I'm struggling to get interested in attending the Northwestern game, and may not.

I'll go to Michigan because I have friends who come in every year for either Michigan or OSU, but I'm going to focus a lot more on the tailgate this year.

At this point I'm likely to list my PA St tickets on StubHub to try to recoup something of my season ticket costs for the year.

I haven't really watched many of the coaching interviews this year, where I've always watched every one in years past. I find myself not as interested in reading articles about the team, either.

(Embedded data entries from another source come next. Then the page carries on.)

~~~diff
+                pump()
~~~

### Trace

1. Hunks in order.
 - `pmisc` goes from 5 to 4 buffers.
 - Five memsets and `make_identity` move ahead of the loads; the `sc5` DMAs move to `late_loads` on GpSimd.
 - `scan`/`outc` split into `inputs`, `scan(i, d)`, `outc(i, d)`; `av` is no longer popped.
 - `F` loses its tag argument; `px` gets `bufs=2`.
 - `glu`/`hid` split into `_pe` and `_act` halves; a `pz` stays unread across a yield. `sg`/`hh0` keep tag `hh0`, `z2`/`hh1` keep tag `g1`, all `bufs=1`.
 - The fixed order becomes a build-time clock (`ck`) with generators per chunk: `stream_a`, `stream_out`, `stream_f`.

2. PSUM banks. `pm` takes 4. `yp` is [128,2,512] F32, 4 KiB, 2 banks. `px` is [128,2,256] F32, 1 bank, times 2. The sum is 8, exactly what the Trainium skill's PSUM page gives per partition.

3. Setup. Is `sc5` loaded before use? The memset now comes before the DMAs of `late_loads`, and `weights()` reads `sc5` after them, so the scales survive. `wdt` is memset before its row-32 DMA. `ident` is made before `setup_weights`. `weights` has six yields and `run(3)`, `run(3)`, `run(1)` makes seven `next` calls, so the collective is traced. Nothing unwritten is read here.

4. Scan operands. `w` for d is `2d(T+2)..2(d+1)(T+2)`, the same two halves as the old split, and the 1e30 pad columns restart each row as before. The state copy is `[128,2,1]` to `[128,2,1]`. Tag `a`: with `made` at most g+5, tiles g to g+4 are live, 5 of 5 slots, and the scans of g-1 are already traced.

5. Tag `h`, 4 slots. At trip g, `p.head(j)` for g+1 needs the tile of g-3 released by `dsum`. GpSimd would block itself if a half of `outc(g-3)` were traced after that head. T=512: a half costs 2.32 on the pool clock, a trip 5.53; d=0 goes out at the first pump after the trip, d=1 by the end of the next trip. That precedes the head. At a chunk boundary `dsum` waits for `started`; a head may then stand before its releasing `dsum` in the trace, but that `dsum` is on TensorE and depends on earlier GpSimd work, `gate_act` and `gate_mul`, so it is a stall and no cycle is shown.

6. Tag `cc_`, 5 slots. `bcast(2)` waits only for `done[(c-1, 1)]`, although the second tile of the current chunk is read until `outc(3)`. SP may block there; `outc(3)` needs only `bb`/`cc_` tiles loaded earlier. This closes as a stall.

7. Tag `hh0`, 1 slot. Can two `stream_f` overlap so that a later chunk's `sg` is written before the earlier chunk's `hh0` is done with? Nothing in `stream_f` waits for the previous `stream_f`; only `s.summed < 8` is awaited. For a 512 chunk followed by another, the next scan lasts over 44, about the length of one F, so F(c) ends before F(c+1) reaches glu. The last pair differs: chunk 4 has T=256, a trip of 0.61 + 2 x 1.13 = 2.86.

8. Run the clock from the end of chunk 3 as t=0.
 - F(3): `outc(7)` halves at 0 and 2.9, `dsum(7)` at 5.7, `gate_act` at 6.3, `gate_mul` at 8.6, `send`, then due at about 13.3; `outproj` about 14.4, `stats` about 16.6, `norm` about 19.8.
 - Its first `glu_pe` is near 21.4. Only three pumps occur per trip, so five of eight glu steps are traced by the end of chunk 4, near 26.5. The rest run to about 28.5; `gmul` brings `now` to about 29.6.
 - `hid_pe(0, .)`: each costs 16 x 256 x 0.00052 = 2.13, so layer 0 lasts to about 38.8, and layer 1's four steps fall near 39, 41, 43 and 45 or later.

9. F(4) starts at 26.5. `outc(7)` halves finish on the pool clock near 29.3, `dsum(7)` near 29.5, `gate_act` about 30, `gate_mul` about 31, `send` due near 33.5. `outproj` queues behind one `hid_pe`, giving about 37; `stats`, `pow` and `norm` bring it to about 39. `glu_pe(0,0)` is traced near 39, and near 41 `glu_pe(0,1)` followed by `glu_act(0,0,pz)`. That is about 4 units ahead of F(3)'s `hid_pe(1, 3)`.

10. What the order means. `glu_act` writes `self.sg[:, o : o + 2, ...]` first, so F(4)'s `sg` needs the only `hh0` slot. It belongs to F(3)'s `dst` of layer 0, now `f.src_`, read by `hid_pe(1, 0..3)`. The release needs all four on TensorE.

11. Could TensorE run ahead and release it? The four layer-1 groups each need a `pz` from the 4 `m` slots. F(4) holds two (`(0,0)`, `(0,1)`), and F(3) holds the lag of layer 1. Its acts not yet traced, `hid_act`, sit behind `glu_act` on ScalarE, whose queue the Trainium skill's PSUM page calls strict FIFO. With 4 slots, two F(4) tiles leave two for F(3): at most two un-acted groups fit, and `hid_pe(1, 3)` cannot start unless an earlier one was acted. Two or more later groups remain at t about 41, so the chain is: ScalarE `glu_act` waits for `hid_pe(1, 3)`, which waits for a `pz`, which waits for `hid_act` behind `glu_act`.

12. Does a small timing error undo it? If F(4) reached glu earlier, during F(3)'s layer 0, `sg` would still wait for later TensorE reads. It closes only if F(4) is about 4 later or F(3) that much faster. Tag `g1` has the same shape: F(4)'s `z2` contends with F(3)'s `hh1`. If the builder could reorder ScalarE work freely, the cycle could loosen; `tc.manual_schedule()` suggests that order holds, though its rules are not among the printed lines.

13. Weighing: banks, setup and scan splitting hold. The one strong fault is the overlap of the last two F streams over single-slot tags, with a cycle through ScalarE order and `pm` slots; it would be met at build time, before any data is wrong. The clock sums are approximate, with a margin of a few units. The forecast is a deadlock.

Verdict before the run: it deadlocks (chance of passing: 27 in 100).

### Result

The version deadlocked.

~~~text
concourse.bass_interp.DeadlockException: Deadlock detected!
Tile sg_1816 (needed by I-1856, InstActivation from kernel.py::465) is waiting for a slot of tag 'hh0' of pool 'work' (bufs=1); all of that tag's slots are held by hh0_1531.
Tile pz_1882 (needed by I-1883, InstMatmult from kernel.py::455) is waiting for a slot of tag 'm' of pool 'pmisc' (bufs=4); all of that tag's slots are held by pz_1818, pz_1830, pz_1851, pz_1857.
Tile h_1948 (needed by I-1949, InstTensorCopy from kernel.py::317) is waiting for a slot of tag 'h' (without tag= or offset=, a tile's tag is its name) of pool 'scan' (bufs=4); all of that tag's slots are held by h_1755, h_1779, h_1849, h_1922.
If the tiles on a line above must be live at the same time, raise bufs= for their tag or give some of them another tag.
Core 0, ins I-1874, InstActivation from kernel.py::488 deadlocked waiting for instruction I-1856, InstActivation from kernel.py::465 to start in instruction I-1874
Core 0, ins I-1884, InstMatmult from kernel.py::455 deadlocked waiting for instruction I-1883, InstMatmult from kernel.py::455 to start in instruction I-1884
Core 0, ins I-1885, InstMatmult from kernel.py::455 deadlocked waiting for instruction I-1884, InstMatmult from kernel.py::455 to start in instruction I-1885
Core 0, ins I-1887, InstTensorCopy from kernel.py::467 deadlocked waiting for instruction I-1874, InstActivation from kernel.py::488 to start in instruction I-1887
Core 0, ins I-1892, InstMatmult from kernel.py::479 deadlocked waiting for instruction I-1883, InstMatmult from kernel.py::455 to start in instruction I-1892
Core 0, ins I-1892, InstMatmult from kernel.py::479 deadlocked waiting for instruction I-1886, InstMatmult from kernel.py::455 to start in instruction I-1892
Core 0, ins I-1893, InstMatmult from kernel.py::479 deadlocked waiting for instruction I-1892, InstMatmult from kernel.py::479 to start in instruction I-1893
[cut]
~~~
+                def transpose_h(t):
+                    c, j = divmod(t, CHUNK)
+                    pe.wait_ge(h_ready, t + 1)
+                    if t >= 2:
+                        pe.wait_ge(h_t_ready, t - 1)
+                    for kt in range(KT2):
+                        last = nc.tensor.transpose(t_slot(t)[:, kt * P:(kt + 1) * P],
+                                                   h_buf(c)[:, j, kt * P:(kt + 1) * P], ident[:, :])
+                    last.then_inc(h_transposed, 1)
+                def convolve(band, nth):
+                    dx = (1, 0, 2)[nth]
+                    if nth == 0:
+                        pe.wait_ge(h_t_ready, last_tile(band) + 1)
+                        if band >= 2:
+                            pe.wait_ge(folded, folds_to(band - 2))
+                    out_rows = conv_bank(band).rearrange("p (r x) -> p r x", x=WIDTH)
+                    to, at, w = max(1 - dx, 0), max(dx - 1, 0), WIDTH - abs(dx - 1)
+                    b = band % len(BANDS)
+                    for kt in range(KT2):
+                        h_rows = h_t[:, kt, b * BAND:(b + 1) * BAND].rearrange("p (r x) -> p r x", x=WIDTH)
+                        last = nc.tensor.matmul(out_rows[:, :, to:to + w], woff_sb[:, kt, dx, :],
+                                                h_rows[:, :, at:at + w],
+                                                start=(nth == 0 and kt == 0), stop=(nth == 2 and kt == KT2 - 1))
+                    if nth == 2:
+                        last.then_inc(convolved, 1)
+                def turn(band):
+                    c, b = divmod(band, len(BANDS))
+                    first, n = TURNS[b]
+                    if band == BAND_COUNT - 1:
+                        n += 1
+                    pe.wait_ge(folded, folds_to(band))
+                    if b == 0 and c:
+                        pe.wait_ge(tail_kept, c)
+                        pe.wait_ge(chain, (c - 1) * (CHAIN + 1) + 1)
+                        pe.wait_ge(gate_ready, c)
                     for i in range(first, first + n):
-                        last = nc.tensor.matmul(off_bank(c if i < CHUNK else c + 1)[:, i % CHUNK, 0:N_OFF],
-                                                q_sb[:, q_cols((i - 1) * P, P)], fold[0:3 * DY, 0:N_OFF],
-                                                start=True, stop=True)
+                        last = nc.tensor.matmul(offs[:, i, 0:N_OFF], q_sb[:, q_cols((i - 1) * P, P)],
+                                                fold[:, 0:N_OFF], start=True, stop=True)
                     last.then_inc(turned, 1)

This really is the least amount of interest or care I've had in the team in a long time.

***

I was a cautious Ash supporter in the beginning. I had big reservations about Mehringer and Niemann, and that Ash was hiring a ton of neophytes without any real experience in the positions they were being hired for. But he talked a good game, and I felt like he was going to get things back on track after Flood.

The writing was on the wall by the end of the first season, and it was clear to me that we'd be looking for a new coach for 2020. I felt there was a very, very small window to "get it right" out of the gate, and Ash missed it entirely - and that it probably scuttled his chances of ever really succeeding here. But still, I was hopeful that maybe it was just a multi-year setback rather than a nail in the coffin.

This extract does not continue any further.